=== PROVIDED RECORDS ===
- - - - - - -
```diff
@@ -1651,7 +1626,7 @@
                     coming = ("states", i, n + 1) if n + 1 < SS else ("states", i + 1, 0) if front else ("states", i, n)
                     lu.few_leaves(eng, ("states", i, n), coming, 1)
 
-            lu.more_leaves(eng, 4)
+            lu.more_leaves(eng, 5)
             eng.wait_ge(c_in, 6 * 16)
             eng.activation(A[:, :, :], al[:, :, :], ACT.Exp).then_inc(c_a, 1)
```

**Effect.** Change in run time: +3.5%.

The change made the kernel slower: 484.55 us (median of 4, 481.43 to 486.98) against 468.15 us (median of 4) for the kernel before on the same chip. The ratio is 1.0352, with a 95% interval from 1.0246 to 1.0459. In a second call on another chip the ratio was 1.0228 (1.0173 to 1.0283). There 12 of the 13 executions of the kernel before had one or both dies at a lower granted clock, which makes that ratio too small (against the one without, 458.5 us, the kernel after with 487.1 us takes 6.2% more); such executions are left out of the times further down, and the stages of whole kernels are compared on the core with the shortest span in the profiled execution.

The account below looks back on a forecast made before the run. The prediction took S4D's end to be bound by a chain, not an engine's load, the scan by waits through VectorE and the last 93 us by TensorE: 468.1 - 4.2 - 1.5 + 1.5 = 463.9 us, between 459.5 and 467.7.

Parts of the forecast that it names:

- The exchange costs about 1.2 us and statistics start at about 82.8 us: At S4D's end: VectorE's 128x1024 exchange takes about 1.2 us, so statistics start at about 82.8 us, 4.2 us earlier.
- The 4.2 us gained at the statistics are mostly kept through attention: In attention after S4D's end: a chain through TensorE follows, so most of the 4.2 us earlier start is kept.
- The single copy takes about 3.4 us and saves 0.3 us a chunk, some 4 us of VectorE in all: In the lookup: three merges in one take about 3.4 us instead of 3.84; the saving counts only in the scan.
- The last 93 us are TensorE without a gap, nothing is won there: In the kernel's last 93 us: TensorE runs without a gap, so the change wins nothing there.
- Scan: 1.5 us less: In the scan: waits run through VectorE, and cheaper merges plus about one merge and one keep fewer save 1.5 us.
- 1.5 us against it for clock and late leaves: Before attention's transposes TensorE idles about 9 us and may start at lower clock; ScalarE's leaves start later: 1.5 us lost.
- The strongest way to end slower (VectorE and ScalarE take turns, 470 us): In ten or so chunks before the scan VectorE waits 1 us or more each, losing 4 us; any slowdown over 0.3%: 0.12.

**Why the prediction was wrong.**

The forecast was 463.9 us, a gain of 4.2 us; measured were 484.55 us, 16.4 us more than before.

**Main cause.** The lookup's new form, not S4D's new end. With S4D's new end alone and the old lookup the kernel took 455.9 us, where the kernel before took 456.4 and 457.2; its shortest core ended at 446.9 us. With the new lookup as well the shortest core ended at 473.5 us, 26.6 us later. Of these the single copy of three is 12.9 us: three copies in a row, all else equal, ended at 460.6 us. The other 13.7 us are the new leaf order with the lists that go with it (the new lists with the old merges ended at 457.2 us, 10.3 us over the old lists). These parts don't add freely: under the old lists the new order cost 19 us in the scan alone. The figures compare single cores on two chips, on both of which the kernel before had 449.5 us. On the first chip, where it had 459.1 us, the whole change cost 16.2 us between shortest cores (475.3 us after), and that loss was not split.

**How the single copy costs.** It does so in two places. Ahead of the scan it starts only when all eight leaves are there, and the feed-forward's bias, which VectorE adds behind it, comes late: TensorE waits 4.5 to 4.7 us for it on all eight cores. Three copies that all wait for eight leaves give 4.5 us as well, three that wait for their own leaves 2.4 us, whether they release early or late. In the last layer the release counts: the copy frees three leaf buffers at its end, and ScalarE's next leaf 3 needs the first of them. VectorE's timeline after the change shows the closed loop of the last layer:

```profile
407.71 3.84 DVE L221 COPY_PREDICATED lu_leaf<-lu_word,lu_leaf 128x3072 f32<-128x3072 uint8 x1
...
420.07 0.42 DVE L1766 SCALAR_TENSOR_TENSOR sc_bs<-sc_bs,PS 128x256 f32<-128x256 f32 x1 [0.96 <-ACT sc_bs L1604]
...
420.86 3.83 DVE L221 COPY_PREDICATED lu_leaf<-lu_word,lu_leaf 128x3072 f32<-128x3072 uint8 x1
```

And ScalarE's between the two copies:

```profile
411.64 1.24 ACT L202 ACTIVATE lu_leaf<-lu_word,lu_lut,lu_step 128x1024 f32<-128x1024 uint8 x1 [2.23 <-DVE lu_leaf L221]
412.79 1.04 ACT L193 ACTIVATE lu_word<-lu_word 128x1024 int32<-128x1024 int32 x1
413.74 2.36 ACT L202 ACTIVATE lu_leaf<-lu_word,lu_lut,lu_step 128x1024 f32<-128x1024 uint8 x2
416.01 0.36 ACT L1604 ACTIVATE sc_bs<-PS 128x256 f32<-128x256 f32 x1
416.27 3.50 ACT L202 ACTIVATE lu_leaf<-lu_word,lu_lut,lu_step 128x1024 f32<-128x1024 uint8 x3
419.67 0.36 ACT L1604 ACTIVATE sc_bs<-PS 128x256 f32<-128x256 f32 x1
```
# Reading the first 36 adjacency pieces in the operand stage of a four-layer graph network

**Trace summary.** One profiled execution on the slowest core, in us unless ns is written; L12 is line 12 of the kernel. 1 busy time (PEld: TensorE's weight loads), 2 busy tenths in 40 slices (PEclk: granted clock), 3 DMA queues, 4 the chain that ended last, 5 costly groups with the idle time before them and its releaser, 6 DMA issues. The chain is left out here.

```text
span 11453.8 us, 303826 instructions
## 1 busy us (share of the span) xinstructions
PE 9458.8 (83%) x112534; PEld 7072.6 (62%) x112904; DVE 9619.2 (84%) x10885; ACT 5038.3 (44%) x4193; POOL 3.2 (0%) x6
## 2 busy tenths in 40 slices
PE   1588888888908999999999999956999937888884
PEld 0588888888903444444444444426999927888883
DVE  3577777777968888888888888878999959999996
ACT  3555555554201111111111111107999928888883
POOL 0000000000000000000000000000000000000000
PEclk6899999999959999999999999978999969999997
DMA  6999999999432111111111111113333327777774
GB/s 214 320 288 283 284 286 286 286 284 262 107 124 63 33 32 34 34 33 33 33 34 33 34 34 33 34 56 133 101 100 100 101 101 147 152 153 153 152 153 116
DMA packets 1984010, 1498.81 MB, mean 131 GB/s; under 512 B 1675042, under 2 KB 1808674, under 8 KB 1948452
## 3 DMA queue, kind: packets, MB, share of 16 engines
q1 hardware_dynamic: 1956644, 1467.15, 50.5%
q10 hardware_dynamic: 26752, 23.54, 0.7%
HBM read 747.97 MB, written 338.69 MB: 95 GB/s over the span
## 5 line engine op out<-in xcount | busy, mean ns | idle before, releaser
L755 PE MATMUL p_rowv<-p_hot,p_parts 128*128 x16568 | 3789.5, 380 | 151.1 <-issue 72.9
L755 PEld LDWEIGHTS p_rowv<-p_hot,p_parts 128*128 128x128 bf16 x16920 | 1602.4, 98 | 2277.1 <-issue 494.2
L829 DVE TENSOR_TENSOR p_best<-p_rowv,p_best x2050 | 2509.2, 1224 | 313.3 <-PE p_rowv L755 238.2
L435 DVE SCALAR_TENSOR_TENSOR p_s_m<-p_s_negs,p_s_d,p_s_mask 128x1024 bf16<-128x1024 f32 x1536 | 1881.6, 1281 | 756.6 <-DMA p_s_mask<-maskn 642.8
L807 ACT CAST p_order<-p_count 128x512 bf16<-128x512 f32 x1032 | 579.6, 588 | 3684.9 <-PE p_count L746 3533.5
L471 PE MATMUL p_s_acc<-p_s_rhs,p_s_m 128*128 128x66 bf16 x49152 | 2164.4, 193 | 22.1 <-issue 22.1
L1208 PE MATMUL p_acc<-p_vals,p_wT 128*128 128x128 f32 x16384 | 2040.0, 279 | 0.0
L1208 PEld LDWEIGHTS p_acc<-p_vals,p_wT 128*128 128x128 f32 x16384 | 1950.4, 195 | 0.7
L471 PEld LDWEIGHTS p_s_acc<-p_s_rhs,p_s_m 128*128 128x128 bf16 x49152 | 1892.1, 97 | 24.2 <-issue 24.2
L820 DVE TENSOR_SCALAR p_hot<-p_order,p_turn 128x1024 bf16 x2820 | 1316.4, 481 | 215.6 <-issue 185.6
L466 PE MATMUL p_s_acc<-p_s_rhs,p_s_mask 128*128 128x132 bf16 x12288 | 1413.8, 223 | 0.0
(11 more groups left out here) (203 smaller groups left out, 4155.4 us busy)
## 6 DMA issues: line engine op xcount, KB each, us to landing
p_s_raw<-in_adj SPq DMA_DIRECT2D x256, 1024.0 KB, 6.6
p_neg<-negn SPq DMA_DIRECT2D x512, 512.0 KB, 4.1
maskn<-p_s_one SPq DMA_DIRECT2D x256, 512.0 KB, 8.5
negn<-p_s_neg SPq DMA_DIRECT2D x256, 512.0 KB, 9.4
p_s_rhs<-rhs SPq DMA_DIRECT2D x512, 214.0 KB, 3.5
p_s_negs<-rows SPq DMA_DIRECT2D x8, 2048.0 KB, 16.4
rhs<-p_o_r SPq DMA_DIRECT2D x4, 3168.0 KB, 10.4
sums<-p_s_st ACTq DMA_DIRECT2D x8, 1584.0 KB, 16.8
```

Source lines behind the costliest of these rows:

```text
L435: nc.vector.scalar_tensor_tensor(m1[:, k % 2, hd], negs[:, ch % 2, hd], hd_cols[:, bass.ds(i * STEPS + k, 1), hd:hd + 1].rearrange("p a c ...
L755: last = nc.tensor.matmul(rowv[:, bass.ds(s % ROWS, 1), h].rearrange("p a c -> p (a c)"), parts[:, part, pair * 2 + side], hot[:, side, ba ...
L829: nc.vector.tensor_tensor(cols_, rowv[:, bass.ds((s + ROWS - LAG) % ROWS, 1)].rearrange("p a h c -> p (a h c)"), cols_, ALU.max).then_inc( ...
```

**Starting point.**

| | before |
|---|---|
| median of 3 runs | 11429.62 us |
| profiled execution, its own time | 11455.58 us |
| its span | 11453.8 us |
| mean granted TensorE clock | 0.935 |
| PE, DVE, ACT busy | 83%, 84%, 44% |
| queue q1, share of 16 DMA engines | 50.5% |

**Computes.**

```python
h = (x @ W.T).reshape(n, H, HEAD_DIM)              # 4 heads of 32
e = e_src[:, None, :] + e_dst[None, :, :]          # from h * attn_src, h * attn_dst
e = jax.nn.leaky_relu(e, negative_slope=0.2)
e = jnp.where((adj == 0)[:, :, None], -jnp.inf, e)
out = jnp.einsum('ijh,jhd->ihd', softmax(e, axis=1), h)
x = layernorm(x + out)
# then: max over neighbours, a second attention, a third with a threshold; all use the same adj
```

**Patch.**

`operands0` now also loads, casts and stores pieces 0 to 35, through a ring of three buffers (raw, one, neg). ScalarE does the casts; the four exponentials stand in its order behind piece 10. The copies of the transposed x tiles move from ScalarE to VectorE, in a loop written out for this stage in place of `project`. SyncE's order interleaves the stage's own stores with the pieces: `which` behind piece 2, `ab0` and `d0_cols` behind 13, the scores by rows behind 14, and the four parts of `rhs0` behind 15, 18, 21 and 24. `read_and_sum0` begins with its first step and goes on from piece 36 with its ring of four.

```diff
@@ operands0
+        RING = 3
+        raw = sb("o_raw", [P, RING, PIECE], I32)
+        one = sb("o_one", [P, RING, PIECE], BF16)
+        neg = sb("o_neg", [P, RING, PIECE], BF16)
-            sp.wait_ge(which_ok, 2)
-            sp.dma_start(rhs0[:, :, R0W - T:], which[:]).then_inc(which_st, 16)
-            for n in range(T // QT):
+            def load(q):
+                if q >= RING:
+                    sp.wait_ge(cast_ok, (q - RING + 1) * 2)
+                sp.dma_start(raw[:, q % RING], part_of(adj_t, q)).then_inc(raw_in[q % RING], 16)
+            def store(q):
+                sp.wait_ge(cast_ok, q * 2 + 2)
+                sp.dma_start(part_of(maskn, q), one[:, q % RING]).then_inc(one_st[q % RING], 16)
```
- - - - - - -
=== YOUR INSTRUCTIONS ===
What you write must be the entries restated word for word, from the opening line through the one holding "- The 4.2 us", with nothing else.

=== RESPONSE BOX ===
```diff
@@ -1651,7 +1626,7 @@
                     coming = ("states", i, n + 1) if n + 1 < SS else ("states", i + 1, 0) if front else ("states", i, n)
                     lu.few_leaves(eng, ("states", i, n), coming, 1)
 
-            lu.more_leaves(eng, 4)
+            lu.more_leaves(eng, 5)
             eng.wait_ge(c_in, 6 * 16)
             eng.activation(A[:, :, :], al[:, :, :], ACT.Exp).then_inc(c_a, 1)
```

**Effect.** Change in run time: +3.5%.

The change made the kernel slower: 484.55 us (median of 4, 481.43 to 486.98) against 468.15 us (median of 4) for the kernel before on the same chip. The ratio is 1.0352, with a 95% interval from 1.0246 to 1.0459. In a second call on another chip the ratio was 1.0228 (1.0173 to 1.0283). There 12 of the 13 executions of the kernel before had one or both dies at a lower granted clock, which makes that ratio too small (against the one without, 458.5 us, the kernel after with 487.1 us takes 6.2% more); such executions are left out of the times further down, and the stages of whole kernels are compared on the core with the shortest span in the profiled execution.

The account below looks back on a forecast made before the run. The prediction took S4D's end to be bound by a chain, not an engine's load, the scan by waits through VectorE and the last 93 us by TensorE: 468.1 - 4.2 - 1.5 + 1.5 = 463.9 us, between 459.5 and 467.7.

Parts of the forecast that it names:

- The exchange costs about 1.2 us and statistics start at about 82.8 us: At S4D's end: VectorE's 128x1024 exchange takes about 1.2 us, so statistics start at about 82.8 us, 4.2 us earlier.
- The 4.2 us gained at the statistics are mostly kept through attention: In attention after S4D's end: a chain through TensorE follows, so most of the 4.2 us earlier start is kept.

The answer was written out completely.